__Exercise__.
What lines of the data include the string "gives"? Copy them all.

__Data__.
....

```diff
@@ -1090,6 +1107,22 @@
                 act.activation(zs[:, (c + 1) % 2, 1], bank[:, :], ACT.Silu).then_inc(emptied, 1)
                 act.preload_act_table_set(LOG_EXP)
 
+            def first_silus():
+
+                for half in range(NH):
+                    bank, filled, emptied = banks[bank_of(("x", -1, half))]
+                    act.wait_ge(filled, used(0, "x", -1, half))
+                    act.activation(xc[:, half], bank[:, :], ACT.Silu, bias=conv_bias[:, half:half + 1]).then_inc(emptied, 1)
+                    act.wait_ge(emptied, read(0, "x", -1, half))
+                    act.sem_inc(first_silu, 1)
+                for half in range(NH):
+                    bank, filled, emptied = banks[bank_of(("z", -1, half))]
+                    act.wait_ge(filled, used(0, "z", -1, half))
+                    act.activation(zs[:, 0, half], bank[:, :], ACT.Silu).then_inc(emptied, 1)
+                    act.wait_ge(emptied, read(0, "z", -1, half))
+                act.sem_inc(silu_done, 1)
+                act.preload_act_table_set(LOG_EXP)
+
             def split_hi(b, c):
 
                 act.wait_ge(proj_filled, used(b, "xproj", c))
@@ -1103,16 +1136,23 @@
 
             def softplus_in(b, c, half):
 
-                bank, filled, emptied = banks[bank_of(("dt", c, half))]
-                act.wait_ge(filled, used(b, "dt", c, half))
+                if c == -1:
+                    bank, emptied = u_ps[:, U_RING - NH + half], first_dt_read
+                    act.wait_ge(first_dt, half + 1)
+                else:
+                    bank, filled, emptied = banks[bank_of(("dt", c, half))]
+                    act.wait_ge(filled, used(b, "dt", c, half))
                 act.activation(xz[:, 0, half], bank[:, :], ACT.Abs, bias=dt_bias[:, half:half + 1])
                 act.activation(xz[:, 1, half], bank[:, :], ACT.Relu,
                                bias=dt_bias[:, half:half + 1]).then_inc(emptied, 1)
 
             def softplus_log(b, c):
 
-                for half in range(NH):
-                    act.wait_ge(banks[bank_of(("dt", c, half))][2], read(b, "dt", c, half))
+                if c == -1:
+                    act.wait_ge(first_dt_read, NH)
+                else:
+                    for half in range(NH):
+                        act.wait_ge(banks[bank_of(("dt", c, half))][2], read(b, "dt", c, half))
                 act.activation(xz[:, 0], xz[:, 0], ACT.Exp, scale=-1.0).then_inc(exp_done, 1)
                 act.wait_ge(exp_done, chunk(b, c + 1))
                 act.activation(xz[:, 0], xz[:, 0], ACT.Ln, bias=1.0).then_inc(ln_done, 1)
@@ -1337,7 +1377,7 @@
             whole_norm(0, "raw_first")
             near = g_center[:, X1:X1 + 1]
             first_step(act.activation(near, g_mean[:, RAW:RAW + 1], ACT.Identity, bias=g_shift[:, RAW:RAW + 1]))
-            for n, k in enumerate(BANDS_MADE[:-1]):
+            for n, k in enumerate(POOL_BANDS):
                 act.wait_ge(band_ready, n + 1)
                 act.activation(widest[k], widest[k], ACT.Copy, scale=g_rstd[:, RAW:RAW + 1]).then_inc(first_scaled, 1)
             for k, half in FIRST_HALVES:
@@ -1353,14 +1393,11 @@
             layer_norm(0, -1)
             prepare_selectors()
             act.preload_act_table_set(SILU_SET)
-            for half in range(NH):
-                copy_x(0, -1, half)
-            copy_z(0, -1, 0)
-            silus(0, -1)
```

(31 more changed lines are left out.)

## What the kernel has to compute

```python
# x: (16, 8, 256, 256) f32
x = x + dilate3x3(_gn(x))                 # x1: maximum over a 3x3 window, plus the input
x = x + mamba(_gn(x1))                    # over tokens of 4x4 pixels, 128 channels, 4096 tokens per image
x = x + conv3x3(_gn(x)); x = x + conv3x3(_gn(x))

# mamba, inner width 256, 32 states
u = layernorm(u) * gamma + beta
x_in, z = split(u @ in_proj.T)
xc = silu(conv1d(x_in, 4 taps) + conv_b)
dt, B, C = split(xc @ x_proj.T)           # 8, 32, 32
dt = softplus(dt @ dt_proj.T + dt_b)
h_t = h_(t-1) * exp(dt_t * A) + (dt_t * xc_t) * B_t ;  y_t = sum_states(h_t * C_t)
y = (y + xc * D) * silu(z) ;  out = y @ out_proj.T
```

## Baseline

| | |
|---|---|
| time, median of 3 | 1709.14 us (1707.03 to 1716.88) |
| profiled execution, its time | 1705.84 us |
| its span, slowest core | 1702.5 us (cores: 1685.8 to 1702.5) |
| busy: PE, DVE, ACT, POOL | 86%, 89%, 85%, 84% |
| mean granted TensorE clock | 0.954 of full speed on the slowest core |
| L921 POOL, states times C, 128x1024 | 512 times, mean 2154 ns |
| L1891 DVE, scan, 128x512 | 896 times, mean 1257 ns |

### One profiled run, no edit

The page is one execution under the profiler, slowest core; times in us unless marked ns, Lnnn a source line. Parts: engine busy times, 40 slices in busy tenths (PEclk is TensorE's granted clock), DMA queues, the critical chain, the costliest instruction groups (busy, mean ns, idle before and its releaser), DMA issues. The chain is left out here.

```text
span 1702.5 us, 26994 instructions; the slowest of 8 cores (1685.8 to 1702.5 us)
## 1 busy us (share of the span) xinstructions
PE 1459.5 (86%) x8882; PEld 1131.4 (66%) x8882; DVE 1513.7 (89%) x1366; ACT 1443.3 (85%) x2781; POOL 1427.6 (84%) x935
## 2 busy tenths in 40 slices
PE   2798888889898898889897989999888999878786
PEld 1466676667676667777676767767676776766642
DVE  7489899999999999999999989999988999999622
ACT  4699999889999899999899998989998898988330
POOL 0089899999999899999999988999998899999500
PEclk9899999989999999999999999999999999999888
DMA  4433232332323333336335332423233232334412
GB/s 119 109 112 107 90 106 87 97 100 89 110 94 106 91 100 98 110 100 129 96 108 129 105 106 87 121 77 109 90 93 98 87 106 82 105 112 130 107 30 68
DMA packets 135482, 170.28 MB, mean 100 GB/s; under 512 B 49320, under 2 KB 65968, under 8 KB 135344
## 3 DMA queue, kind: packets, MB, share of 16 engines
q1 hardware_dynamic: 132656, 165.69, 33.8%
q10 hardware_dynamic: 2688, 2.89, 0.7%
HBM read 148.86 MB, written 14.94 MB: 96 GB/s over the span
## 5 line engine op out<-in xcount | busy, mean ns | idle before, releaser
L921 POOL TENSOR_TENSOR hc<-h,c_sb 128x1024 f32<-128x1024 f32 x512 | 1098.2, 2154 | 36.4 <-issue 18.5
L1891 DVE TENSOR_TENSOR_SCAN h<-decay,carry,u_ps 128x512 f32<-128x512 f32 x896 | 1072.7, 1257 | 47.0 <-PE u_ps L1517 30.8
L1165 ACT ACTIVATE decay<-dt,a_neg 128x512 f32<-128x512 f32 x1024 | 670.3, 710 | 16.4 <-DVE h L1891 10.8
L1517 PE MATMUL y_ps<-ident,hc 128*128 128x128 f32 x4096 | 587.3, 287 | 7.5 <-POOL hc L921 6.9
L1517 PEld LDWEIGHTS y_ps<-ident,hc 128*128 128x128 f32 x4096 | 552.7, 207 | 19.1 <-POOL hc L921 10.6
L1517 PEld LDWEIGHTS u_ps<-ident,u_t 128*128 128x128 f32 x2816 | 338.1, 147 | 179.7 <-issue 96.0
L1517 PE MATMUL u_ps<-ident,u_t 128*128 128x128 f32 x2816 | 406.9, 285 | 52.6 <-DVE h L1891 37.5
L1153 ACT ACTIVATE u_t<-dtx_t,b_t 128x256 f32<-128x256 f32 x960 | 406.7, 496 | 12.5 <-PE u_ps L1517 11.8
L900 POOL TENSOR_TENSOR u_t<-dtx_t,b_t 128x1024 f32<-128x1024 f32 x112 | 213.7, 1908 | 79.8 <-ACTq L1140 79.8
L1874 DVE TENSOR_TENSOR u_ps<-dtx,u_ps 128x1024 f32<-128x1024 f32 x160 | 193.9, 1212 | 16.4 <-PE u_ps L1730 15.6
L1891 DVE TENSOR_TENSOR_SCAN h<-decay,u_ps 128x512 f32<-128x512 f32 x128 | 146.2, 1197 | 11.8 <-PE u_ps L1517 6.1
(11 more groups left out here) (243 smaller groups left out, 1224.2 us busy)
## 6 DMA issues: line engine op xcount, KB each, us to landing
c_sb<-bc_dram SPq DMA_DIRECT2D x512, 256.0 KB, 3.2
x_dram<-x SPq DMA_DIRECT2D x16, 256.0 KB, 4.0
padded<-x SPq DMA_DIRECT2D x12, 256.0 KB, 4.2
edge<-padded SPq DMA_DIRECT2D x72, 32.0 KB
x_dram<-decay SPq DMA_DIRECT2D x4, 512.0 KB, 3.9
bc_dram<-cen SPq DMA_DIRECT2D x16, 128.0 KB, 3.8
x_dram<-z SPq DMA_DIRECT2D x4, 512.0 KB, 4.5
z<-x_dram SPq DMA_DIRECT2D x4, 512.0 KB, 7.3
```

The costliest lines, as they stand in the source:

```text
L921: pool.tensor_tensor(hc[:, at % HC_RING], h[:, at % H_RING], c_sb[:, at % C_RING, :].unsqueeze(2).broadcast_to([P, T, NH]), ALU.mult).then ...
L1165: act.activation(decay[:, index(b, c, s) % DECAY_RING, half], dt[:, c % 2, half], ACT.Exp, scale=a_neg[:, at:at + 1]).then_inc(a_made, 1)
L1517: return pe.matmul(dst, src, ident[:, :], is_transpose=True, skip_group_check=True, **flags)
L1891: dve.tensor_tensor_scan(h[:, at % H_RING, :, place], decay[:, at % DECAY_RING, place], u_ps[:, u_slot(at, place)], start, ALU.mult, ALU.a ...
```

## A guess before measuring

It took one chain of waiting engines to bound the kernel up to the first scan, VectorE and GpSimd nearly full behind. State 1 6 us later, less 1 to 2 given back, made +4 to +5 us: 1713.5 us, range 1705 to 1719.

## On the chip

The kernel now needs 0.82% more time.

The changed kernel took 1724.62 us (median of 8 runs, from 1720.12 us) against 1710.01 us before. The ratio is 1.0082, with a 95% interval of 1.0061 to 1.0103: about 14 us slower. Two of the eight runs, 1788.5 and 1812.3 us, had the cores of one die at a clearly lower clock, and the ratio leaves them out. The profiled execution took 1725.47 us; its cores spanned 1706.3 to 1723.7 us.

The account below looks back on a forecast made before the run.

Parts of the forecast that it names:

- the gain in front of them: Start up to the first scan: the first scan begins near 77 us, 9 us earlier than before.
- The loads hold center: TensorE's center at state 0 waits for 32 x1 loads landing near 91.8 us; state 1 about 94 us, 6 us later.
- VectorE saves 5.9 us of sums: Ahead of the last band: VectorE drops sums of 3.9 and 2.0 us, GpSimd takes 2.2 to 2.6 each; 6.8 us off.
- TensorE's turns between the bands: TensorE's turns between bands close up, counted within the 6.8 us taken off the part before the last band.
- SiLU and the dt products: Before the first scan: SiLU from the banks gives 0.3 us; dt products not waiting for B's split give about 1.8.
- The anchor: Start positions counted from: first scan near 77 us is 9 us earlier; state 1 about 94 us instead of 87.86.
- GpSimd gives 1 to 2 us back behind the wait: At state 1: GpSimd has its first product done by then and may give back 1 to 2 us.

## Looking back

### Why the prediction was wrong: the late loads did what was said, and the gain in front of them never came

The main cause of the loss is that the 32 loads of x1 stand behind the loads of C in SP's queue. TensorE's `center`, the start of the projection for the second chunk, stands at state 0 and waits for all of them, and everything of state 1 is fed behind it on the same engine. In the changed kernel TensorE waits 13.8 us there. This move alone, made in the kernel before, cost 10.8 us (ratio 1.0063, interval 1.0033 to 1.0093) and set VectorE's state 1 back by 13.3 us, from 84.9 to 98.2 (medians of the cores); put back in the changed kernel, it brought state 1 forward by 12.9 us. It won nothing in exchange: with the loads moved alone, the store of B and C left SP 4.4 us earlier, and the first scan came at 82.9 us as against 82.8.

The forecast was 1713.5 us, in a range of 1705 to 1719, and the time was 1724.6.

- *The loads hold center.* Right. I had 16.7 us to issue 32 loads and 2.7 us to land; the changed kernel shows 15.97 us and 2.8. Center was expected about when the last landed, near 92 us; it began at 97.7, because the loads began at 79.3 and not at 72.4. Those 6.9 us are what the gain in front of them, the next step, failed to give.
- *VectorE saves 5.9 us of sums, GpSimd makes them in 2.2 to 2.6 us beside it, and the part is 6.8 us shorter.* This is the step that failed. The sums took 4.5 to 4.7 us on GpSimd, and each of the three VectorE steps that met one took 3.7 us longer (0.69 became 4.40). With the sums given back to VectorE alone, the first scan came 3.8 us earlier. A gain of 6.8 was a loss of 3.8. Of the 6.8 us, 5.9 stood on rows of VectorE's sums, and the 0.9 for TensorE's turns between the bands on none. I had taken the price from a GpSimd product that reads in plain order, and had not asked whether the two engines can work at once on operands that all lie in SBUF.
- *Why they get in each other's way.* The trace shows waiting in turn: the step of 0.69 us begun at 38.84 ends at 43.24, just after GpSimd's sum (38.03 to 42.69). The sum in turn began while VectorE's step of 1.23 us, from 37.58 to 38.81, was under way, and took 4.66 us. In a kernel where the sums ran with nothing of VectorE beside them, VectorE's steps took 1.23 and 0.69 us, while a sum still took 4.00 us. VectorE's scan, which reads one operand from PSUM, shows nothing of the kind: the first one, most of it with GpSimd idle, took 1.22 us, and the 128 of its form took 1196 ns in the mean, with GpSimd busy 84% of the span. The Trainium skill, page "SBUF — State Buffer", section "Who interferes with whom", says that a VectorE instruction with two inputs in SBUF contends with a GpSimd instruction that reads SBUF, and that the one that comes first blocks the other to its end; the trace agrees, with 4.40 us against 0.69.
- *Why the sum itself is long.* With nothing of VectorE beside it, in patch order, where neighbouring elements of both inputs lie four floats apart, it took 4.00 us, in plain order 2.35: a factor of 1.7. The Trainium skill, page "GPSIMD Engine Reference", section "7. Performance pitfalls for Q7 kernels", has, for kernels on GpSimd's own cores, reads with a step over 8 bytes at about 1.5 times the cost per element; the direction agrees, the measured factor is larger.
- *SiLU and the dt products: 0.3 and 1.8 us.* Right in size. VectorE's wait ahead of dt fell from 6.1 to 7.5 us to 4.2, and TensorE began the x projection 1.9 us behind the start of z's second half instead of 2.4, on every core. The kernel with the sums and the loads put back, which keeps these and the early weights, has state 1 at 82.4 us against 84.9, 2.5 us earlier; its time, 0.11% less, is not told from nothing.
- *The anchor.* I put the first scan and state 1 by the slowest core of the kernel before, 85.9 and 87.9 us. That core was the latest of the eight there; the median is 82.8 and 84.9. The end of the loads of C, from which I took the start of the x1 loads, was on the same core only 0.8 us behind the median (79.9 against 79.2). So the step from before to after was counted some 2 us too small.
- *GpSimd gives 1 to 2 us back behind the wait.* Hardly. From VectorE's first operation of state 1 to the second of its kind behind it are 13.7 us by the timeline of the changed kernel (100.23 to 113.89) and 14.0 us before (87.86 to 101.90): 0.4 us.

....

__Task solution__.
- SiLU and the dt products: Before the first scan: SiLU from the banks gives 0.3 us; dt products not waiting for B's split give about 1.8.
- GpSimd gives 1 to 2 us back behind the wait: At state 1: GpSimd has its first product done by then and may give back 1 to 2 us.
- *GpSimd gives 1 to 2 us back behind the wait.* Hardly. From VectorE's first operation of state 1 to the second of its kind behind it are 13.7 us by the timeline of the changed kernel (100.23 to 113.89) and 14.0 us before (87.86 to 101.90): 0.4 us.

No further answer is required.